Menon International, Inc. Independent third party validation of Menon Biosensors


Independent third party performs analytical validation of Menon Biosensors’ assay for detection of toxigenic Clostridium difficile in stool

Menon Biosensors demonstrates superior sensitivity and specificity of its Clostridium difficile assay in 3rd party analytical validation study with the University of Southern California.

San Diego, May 11, 2015 – Scientists at the University of Southern California (USC) recently completed an analytical validation study to evaluate the sensitivity and specificity of Menon Biosensors’ Clostridium difficileClostridium difficilenegative patient stools were spiked in triplicate with varied doses of three different clinical isolates of toxigenic Clostridium difficile:  NAP1, CDC-200100215, and ATCC9689.  The doses tested included 0, 10^5, and 10^6 CFU/mL.

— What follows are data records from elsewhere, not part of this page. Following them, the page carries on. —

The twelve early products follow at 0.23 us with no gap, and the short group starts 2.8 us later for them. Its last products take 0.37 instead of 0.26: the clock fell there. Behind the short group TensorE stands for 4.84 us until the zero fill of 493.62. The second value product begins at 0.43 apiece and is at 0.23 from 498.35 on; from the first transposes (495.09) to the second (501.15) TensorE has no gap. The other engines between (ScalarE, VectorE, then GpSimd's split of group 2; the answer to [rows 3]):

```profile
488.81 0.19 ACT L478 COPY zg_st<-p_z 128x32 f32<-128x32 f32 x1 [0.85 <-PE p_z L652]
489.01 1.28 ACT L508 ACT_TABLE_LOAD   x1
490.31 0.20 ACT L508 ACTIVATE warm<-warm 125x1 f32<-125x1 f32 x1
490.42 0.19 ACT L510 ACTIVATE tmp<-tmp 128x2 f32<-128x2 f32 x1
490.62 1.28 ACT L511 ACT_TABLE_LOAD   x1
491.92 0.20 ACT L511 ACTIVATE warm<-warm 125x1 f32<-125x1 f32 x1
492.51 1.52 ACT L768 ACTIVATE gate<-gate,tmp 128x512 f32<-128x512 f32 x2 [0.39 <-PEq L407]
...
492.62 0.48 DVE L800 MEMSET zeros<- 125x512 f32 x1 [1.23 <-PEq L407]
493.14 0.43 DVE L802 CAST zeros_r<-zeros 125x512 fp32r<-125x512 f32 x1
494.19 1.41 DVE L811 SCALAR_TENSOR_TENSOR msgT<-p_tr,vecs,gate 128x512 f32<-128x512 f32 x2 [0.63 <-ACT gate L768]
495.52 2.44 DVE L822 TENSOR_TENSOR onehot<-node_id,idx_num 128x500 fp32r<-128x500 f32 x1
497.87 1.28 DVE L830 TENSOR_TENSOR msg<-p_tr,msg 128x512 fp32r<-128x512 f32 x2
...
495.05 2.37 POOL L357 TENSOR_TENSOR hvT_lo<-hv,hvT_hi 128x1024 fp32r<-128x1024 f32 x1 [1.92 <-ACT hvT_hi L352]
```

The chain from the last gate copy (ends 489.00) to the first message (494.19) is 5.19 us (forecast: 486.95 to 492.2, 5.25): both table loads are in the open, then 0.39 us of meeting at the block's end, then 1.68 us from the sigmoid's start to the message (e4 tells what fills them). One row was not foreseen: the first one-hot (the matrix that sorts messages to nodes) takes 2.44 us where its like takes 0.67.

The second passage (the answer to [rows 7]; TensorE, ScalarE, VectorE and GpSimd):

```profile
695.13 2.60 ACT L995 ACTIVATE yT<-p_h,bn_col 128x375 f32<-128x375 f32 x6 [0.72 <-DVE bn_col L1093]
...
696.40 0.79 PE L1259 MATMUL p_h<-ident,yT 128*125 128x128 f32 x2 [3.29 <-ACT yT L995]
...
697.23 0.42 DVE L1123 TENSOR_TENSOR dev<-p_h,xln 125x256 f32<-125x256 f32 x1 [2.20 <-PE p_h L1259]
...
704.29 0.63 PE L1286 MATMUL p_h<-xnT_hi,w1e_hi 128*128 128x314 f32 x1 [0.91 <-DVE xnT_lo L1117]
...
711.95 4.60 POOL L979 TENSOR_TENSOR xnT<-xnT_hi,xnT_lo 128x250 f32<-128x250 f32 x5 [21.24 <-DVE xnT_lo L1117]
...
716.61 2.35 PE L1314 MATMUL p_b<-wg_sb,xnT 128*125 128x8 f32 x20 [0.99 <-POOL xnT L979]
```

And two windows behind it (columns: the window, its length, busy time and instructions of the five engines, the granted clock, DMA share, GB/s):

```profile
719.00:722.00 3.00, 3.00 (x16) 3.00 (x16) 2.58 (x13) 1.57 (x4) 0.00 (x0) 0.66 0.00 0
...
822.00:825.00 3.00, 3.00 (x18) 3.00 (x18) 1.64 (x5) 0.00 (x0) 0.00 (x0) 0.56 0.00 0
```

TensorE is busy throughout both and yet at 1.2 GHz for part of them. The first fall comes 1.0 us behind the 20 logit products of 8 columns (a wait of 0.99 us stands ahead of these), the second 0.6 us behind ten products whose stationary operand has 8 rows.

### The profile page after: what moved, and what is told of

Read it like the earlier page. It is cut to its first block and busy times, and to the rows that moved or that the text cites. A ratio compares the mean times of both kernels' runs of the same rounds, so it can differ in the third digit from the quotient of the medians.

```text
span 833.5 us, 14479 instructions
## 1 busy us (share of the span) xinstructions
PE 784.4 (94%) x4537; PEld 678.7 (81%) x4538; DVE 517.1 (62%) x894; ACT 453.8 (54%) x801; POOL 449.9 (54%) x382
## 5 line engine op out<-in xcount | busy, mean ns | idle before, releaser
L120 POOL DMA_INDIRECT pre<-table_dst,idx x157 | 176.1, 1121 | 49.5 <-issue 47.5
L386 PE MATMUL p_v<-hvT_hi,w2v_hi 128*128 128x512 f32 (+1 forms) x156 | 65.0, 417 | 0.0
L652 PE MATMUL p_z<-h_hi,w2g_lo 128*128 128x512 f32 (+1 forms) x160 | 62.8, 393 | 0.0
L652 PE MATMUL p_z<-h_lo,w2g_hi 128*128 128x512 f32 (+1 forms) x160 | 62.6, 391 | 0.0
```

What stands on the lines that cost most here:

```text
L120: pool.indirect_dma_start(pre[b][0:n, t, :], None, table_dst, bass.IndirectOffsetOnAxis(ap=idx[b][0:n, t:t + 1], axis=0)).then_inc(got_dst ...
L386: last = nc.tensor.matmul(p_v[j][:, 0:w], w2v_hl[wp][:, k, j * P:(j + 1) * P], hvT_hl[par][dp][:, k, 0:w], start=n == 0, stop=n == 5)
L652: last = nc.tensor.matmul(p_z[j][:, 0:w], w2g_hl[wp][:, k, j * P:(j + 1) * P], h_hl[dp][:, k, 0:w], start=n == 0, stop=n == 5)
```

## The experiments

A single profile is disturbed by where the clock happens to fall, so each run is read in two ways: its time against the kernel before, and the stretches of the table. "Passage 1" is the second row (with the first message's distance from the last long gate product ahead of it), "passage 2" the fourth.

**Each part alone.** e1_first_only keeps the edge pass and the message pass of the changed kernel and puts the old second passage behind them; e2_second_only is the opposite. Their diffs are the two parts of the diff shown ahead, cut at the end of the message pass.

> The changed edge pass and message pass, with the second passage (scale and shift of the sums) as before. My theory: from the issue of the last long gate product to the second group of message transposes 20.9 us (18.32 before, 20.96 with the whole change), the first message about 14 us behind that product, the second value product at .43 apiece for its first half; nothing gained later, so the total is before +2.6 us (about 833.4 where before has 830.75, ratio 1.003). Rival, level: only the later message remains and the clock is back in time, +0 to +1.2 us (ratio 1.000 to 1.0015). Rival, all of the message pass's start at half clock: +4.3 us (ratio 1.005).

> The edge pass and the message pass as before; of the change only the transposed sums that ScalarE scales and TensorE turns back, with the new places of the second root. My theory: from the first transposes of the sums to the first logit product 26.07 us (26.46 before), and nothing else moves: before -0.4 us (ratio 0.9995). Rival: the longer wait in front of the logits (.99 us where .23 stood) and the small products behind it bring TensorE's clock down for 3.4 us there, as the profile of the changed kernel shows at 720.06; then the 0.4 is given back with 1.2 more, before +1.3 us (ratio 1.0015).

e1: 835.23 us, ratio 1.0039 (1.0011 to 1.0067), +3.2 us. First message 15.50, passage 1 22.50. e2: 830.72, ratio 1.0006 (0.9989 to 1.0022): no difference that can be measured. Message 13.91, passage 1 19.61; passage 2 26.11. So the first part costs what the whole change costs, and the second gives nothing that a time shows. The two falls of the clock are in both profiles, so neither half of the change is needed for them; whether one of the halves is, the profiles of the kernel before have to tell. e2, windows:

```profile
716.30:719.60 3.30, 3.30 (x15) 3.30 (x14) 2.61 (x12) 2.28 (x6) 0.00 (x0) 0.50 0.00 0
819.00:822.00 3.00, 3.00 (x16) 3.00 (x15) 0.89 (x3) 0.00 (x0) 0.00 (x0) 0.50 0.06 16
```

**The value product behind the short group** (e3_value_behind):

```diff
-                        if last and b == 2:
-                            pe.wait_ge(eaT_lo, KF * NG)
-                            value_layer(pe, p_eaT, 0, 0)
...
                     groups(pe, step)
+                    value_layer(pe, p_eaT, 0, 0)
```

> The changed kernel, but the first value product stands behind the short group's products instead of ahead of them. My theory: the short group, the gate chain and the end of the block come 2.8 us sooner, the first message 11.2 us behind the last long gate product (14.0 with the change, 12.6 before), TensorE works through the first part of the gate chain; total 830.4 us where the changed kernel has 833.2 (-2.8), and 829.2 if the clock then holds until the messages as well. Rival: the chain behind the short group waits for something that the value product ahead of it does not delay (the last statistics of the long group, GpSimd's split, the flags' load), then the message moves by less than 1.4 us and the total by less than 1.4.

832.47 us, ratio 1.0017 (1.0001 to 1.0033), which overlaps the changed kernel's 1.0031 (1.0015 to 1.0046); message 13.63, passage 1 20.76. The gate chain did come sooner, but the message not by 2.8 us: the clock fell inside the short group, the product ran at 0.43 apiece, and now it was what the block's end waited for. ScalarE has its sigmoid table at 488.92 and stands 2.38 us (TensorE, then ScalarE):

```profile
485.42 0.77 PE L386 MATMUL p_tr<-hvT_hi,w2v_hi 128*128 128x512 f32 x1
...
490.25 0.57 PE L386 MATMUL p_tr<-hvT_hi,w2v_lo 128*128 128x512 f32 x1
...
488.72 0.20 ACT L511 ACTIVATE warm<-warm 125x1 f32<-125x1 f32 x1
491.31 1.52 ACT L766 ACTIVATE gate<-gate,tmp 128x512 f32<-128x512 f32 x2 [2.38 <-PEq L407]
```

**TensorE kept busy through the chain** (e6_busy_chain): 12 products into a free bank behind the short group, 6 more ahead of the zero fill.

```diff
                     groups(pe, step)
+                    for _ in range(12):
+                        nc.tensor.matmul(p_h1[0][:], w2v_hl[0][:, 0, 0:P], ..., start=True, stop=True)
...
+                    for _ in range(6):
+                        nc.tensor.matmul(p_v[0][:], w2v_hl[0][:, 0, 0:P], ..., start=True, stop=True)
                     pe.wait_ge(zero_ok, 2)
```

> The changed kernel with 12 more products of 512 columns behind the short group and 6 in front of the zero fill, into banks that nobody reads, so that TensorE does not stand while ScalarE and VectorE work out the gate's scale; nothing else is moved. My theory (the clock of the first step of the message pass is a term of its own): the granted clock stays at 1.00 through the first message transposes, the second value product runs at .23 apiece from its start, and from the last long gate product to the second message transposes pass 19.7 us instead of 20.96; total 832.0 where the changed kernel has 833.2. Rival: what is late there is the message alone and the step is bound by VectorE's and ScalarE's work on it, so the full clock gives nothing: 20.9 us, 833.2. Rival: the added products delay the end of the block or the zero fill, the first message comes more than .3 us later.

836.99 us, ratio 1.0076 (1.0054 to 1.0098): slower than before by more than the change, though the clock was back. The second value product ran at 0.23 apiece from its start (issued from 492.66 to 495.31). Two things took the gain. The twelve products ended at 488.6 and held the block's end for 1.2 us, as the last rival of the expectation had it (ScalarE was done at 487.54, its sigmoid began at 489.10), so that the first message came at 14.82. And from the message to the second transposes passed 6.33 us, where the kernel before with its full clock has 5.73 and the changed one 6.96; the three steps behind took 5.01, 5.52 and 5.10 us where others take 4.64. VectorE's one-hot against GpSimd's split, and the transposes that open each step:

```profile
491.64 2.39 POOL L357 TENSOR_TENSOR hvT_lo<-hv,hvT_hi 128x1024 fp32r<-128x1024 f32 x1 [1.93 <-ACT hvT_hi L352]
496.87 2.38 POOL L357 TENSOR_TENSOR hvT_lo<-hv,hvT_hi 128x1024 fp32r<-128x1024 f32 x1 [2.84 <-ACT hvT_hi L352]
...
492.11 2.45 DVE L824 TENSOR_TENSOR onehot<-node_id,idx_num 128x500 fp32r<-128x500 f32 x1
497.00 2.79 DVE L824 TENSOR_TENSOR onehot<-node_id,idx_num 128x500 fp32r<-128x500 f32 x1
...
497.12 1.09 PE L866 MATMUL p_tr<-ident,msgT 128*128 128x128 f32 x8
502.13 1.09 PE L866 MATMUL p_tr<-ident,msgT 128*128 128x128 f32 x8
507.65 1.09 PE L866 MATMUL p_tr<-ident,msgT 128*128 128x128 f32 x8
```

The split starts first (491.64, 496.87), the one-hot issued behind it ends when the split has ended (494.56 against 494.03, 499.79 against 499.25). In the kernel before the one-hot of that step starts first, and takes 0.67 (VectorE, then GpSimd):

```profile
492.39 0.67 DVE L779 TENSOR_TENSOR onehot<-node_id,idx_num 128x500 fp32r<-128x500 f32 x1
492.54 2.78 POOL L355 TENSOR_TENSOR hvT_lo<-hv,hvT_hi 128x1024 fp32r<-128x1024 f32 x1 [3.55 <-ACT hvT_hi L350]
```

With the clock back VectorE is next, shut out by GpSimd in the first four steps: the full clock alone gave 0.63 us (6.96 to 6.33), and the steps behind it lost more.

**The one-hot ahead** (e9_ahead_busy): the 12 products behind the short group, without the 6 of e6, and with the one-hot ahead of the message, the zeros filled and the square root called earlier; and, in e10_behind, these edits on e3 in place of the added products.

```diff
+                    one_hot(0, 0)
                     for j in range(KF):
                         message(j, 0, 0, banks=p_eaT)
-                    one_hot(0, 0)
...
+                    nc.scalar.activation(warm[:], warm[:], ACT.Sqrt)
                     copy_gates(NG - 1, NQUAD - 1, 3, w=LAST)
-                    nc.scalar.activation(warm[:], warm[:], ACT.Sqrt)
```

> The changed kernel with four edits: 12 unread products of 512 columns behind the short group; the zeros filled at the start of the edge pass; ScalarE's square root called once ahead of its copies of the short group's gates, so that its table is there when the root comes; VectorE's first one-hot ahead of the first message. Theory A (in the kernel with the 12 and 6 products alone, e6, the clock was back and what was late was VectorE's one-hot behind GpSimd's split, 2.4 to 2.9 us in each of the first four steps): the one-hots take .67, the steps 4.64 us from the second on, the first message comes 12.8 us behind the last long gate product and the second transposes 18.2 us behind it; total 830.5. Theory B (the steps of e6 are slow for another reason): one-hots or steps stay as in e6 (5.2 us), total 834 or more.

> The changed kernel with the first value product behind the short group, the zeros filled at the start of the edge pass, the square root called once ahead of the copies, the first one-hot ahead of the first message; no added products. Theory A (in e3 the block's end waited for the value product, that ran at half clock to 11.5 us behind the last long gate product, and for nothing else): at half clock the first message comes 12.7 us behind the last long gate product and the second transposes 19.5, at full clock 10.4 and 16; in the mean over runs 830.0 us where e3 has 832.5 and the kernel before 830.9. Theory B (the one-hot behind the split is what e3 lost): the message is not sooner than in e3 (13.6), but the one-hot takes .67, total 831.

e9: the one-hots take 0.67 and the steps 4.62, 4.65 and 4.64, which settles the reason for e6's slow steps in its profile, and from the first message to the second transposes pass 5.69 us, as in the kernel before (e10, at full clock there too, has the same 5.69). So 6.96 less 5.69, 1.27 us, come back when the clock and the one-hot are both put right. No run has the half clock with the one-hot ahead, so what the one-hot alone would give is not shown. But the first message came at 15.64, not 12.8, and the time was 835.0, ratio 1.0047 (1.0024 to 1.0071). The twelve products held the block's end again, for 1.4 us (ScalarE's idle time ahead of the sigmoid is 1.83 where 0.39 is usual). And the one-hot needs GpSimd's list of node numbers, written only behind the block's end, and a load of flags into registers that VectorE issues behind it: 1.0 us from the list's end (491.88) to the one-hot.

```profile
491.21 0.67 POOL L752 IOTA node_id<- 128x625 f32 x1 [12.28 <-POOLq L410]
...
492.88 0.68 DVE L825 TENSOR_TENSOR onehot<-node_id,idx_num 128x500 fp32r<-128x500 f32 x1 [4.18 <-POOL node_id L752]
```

DNA was isolated from stool using the Menon Universal Sample Prep method, a multi-step process that releases DNA from any specimen type with only 3 reagents.  Extracted DNA was amplified by a combination of DNA and NMR signal amplification methods with the Menon M2 bioassay.  The M2 assay utilizes customized oligonucleotide probes conjugated with magnetic nanoparticles.  Presence of Clostridium difficile DNA was detected by quantitatively measuring the NMR spin-spin relaxation time T2, reflecting the distribution of nanoparticles.  When no target is present, uniform distribution of nanoparticles occurs resulting in lower T2. When target DNA is present, structures of DNA and nanoparticles are formed resulting in higher T2.  The cut-off value for positive results was a T2 difference of 100 milliseconds (ms).  An internal control (B. subtilis, another spore-forming bacterium) was included for each specimen and positive and negative controls were included for each batch of specimens.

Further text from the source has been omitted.